'''

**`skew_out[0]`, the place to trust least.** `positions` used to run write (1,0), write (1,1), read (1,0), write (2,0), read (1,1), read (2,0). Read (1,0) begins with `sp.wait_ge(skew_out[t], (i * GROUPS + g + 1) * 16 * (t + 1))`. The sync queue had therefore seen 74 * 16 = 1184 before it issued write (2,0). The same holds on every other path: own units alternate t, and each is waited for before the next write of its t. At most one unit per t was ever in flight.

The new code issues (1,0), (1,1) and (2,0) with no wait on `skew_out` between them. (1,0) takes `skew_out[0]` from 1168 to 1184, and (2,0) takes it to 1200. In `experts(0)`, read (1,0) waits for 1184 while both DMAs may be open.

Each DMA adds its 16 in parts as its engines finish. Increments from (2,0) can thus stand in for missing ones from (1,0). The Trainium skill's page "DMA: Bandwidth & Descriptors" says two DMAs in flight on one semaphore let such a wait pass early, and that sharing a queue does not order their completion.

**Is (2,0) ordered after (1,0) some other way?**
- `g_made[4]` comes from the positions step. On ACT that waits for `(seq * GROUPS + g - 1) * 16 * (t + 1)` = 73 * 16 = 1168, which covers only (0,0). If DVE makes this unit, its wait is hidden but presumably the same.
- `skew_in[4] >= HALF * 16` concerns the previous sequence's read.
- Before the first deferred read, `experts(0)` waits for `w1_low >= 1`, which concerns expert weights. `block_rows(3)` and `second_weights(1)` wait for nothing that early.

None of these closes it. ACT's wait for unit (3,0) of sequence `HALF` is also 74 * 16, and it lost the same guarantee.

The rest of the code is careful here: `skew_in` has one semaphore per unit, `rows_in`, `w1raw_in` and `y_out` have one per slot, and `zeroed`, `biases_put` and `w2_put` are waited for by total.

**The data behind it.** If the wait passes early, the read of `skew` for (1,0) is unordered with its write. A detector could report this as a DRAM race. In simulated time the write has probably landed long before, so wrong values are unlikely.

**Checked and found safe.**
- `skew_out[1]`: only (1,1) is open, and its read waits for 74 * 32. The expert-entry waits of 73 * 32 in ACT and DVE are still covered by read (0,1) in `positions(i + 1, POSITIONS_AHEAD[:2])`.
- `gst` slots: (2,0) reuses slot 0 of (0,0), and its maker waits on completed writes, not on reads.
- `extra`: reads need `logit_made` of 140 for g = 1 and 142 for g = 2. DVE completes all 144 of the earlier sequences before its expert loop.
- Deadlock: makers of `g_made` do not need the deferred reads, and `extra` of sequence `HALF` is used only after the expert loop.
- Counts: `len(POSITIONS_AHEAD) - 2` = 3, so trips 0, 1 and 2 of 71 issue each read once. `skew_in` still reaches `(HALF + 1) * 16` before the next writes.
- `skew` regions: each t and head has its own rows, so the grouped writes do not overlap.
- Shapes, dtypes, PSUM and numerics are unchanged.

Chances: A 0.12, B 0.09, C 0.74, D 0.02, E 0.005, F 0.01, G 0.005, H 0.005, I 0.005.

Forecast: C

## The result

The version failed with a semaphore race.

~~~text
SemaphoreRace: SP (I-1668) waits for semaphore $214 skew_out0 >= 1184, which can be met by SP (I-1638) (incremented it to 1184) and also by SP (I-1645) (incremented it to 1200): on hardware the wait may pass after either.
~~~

'''

■ Work instruction: Line by line, retype all the entries exactly as they are shown.

■ Exercise output:
**`skew_out[0]`, the place to trust least.** `positions` used to run write (1,0), write (1,1), read (1,0), write (2,0), read (1,1), read (2,0). Read (1,0) begins with `sp.wait_ge(skew_out[t], (i * GROUPS + g + 1) * 16 * (t + 1))`. The sync queue had therefore seen 74 * 16 = 1184 before it issued write (2,0). The same holds on every other path: own units alternate t, and each is waited for before the next write of its t. At most one unit per t was ever in flight.

The new code issues (1,0), (1,1) and (2,0) with no wait on `skew_out` between them. (1,0) takes `skew_out[0]` from 1168 to 1184, and (2,0) takes it to 1200. In `experts(0)`, read (1,0) waits for 1184 while both DMAs may be open.

Each DMA adds its 16 in parts as its engines finish. Increments from (2,0) can thus stand in for missing ones from (1,0). The Trainium skill's page "DMA: Bandwidth & Descriptors" says two DMAs in flight on one semaphore let such a wait pass early, and that sharing a queue does not order their completion.

**Is (2,0) ordered after (1,0) some other way?**
- `g_made[4]` comes from the positions step. On ACT that waits for `(seq * GROUPS + g - 1) * 16 * (t + 1)` = 73 * 16 = 1168, which covers only (0,0). If DVE makes this unit, its wait is hidden but presumably the same.
- `skew_in[4] >= HALF * 16` concerns the previous sequence's read.
- Before the first deferred read, `experts(0)` waits for `w1_low >= 1`, which concerns expert weights. `block_rows(3)` and `second_weights(1)` wait for nothing that early.

None of these closes it. ACT's wait for unit (3,0) of sequence `HALF` is also 74 * 16, and it lost the same guarantee.

The rest of the code is careful here: `skew_in` has one semaphore per unit, `rows_in`, `w1raw_in` and `y_out` have one per slot, and `zeroed`, `biases_put` and `w2_put` are waited for by total.

**The data behind it.** If the wait passes early, the read of `skew` for (1,0) is unordered with its write. A detector could report this as a DRAM race. In simulated time the write has probably landed long before, so wrong values are unlikely.

**Checked and found safe.**
- `skew_out[1]`: only (1,1) is open, and its read waits for 74 * 32. The expert-entry waits of 73 * 32 in ACT and DVE are still covered by read (0,1) in `positions(i + 1, POSITIONS_AHEAD[:2])`.
- `gst` slots: (2,0) reuses slot 0 of (0,0), and its maker waits on completed writes, not on reads.
- `extra`: reads need `logit_made` of 140 for g = 1 and 142 for g = 2. DVE completes all 144 of the earlier sequences before its expert loop.
- Deadlock: makers of `g_made` do not need the deferred reads, and `extra` of sequence `HALF` is used only after the expert loop.
- Counts: `len(POSITIONS_AHEAD) - 2` = 3, so trips 0, 1 and 2 of 71 issue each read once. `skew_in` still reaches `(HALF + 1) * 16` before the next writes.
- `skew` regions: each t and head has its own rows, so the grouped writes do not overlap.
- Shapes, dtypes, PSUM and numerics are unchanged.

Chances: A 0.12, B 0.09, C 0.74, D 0.02, E 0.005, F 0.01, G 0.005, H 0.005, I 0.005.

Forecast: C

## The result

The version failed with a semaphore race.

~~~text
SemaphoreRace: SP (I-1668) waits for semaphore $214 skew_out0 >= 1184, which can be met by SP (I-1638) (incremented it to 1184) and also by SP (I-1645) (incremented it to 1200): on hardware the wait may pass after either.
~~~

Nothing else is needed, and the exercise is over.